Along with many other changes, these notes showed up on the test servers today:



  • Four new crafting abilities have been discovered: apothecary, weaving, timbercraft, and geomancy. These skills allow all artisans to refine the materials and components needed to make final products. New recipe books can be found on merchants or scattered throughout Norrath which teach you how to use these skills. Artisans automatically gain 5 points per level in these skills.

  • New events and reaction arts have been created for apothecary, weaving, timbercraft, and geomancy. Reaction arts for these skills are based on thaumaturgy, binding, woodcraft, and geocraft. These skills increase through use. The higher your skill level, the better your chances of creating higher-quality items.

  • All tradeskill recipes now require a new type of fuel at each tier. Fuel cost increases with level.

  • A bug causing certain artisan-related skills to be 5 points too high has been corrected.

  • The Advanced Scholar 15 book has been added to the appropriate loot drops.



  • The biggest and most controversial change is that washes, oils, resins, and tempers (WORT) will no longer be the exclusive province of the alchemist. All classes that need them will be able to make them, using new abilities and reaction arts. This implies that the are different recipes, as well.

    I haven't seen definitive data on this yet, but I'd like to know whether all tradeskillers can make WORTs in the same volumes that alchemists can. I can easily imagine a recipe that only produced in quantities of 2 or 3 at the highest quality tier. So while you can produce your own, the alchemist can do it more cheaply, which gives a reason for trade to occur. I hope that's what happens. If I find out more, I'll post about it. Word is that the changes to interdependence don't affect everything you expect to get from other tradeskillers, just the basic refines. So perhaps everyone who needs lumber can make it. And everyone who needs to refine carbonite can make it. Inks will still be exclusive to alchemists beyond tier 2. I'm not sure where this leaves sages. Will they be able to make paper? I hope so.

    This is fairly disappointing to those like me who recently decided not to become a sage based on the difficulty we saw the sage class would have in leveling. Of course, that also means it was probably a good idea to fix it. I'd love to see some statistics on the numbers of different classes. It seems that alchemists clearly had too much to do.


    Another major change has to do with the new fuel requirements. This seems aimed at a tradeskilling technique known we'll call cancellation. If a combine is stopped before the first progress bar is completed, only the fuel is lost, and no combine is produced. If you are attempting a difficult combine with expensive primary or secondary components, this is an invaluable technique. Whenever you get less than satisfactory results at the beginning of a combine, cancel it and try again. At the moment, this costs 6 copper. So you go for it. It might even make sense to hold out for a complete string of successes in the first tier, cancelling at the first -50 to durability.

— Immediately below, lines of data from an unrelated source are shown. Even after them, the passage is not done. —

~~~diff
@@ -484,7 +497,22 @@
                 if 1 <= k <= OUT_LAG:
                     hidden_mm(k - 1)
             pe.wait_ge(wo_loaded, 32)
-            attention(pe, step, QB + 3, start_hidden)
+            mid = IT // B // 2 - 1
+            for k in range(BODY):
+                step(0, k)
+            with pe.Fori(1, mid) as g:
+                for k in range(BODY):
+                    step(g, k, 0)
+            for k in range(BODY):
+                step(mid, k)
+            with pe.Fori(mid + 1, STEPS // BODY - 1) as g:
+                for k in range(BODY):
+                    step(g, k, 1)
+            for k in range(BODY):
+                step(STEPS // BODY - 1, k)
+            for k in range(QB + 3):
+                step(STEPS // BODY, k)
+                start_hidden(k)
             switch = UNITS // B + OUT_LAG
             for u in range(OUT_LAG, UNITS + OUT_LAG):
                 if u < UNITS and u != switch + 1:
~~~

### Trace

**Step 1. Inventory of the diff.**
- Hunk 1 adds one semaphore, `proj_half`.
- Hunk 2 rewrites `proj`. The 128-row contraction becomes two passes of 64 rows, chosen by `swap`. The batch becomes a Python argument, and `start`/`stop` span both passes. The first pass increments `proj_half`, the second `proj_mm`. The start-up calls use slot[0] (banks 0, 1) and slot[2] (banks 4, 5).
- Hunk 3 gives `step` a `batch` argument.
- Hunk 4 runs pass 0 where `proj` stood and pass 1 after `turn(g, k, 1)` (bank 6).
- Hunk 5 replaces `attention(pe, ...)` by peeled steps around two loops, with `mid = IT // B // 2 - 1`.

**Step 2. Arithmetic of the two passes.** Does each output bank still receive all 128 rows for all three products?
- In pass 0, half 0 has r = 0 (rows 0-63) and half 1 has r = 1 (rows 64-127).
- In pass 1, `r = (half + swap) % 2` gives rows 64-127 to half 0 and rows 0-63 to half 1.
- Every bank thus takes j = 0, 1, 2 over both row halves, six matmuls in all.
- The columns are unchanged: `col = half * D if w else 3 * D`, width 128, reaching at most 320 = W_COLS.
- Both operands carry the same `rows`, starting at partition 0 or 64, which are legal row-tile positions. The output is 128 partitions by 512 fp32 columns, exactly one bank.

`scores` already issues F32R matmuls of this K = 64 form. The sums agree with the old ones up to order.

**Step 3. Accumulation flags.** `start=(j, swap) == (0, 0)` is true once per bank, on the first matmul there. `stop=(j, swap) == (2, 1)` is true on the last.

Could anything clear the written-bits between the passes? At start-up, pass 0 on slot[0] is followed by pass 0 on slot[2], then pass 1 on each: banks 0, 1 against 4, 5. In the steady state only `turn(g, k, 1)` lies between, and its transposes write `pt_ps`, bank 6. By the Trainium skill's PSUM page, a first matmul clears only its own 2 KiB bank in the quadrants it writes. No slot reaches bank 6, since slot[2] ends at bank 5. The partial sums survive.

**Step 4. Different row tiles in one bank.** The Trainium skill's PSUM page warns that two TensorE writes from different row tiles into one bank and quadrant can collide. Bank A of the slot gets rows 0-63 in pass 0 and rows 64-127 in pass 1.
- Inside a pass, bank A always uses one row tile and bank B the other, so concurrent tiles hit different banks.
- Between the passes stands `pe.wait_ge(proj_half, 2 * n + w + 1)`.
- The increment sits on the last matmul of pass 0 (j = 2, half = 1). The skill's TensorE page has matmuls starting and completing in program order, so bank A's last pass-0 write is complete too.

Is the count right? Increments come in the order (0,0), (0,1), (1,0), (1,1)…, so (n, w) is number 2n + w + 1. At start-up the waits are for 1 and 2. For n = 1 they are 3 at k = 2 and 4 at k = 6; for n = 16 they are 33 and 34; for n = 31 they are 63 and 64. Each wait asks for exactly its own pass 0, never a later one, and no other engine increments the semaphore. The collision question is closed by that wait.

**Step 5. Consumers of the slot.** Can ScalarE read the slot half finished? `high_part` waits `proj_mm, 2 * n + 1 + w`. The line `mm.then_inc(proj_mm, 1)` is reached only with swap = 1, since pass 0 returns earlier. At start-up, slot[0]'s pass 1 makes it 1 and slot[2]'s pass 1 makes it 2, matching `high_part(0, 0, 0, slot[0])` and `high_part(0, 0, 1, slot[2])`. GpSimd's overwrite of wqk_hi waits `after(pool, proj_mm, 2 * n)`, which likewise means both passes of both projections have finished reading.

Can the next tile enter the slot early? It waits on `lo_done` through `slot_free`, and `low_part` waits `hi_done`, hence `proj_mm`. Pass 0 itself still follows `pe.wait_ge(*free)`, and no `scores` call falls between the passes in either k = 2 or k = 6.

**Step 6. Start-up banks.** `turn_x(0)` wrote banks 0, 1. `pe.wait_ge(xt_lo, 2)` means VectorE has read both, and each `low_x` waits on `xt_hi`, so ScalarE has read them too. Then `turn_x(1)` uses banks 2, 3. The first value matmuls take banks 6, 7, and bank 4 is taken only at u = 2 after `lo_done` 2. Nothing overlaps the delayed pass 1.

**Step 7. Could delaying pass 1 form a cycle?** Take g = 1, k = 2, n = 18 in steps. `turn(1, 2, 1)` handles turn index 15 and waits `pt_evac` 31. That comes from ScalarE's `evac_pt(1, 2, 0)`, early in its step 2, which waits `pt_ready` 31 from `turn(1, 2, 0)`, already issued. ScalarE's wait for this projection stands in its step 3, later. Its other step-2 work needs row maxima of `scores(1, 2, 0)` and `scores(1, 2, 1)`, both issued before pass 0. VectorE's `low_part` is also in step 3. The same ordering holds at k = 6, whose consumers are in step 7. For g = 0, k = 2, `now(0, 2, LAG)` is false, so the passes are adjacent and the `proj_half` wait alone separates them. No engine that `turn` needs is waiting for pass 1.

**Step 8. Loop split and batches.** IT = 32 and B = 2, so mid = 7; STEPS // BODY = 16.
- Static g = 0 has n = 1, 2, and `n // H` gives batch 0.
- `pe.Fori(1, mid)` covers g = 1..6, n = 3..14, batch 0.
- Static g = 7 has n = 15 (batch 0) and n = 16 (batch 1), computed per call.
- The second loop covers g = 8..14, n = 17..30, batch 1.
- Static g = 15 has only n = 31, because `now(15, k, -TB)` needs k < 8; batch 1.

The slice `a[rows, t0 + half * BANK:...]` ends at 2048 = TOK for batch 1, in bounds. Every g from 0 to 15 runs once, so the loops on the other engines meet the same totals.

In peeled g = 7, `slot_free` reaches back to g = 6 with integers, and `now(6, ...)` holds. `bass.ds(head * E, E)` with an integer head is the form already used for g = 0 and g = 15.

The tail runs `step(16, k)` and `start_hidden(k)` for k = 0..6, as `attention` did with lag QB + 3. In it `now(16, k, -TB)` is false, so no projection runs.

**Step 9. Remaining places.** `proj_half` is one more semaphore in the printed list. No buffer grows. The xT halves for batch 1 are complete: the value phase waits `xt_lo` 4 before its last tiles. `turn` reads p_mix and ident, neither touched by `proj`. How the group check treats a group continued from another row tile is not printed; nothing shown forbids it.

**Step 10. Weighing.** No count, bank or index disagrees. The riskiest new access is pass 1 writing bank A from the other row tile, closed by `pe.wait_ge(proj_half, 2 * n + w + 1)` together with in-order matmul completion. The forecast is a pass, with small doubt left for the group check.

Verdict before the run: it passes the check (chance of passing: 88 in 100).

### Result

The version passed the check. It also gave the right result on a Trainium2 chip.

    But now the cost of fuel is level dependent. Cancellation just became a lot more expensive. Whether you will do it or not depends on how valuable your primary components are in comparison, and how important it is to get to pristine. If you are making stuff for a secondary slot, where quality doesn't matter, then you probably won't bother. If you are making an item from a rare drop, you most certainly WILL bother, even when you are consuming 3 fuel per try.

    There are a few store-bought components for poisons and essences; the prices on these have been reduced, probably to rebalance the costs of poisons and essences. The message is clear, alchemists should be focusing on making potions, poisons, and essences, not WORT. If they aren't, it's a sign that game design goals are not being met, and adjustment is needed. But nobody likes being the ball being hit by the nerf bat.